Hunt through the entries for the word "turned" and copy each line in which it appears.
== == ==
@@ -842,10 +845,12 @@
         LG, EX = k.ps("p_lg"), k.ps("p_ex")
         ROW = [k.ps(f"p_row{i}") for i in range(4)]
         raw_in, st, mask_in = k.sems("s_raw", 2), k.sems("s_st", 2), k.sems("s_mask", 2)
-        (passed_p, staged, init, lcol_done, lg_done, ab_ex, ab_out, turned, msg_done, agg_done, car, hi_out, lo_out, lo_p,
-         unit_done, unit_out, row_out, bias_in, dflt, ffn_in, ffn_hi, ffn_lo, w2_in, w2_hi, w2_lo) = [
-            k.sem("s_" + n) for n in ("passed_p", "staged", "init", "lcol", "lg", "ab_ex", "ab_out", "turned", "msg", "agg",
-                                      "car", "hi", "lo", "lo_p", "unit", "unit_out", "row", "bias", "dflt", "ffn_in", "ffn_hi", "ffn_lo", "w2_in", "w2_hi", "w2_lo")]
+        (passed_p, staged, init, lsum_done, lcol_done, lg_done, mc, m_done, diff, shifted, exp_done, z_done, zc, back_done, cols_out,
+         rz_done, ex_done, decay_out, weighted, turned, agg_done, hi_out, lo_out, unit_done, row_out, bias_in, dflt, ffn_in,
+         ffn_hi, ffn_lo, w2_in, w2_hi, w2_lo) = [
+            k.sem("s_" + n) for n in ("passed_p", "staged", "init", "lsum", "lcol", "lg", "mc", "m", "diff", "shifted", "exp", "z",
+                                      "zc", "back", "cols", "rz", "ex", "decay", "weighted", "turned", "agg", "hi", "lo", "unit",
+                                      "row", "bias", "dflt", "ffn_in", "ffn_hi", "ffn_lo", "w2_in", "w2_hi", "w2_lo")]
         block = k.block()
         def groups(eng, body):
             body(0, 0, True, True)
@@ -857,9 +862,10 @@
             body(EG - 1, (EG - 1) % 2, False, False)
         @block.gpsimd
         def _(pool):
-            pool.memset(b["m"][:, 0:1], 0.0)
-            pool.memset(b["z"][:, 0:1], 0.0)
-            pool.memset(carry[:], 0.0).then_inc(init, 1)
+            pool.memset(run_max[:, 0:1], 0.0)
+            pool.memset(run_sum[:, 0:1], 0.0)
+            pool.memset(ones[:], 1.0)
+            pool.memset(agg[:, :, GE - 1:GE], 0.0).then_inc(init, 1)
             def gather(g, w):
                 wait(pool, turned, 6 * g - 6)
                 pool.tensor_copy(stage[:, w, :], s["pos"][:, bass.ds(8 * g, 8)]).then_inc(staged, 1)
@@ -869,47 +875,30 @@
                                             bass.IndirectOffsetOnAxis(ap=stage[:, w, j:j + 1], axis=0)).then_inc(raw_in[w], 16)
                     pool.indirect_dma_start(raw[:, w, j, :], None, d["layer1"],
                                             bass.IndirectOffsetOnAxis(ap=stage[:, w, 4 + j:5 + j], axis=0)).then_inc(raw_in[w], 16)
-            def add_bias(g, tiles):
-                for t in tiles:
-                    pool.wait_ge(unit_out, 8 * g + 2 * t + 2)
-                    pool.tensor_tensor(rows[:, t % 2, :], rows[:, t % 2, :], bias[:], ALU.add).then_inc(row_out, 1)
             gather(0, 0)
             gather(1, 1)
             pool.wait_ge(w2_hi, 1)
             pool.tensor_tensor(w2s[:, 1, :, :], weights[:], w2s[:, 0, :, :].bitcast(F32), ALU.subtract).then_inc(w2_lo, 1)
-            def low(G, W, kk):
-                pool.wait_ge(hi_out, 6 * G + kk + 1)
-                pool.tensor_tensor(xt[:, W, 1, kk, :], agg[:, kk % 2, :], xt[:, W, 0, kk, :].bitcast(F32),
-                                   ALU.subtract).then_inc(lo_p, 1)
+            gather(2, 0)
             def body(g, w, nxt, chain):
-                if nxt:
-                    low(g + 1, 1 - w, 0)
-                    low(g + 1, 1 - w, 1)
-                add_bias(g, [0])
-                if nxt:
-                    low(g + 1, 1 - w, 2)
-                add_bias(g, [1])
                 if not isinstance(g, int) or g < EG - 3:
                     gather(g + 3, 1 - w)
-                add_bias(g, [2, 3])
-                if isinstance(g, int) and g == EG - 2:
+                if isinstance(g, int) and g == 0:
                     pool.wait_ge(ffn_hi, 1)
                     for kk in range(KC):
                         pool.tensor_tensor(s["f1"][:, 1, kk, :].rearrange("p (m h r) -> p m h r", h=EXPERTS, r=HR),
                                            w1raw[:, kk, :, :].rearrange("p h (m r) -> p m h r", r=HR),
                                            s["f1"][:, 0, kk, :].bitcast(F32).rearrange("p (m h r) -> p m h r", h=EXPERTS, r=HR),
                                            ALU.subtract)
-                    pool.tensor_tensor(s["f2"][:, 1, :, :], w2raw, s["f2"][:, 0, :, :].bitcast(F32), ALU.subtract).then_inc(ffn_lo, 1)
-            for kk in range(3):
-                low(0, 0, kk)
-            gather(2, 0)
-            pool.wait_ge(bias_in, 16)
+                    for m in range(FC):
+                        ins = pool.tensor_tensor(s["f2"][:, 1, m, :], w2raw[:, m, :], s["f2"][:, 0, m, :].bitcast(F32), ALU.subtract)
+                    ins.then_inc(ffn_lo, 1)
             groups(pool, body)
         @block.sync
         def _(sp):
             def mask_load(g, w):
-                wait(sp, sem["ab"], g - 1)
== == ==
Your response:
-        (passed_p, staged, init, lcol_done, lg_done, ab_ex, ab_out, turned, msg_done, agg_done, car, hi_out, lo_out, lo_p,
-            k.sem("s_" + n) for n in ("passed_p", "staged", "init", "lcol", "lg", "ab_ex", "ab_out", "turned", "msg", "agg",
+         rz_done, ex_done, decay_out, weighted, turned, agg_done, hi_out, lo_out, unit_done, row_out, bias_in, dflt, ffn_in,
+                                      "zc", "back", "cols", "rz", "ex", "decay", "weighted", "turned", "agg", "hi", "lo", "unit",
                 wait(pool, turned, 6 * g - 6)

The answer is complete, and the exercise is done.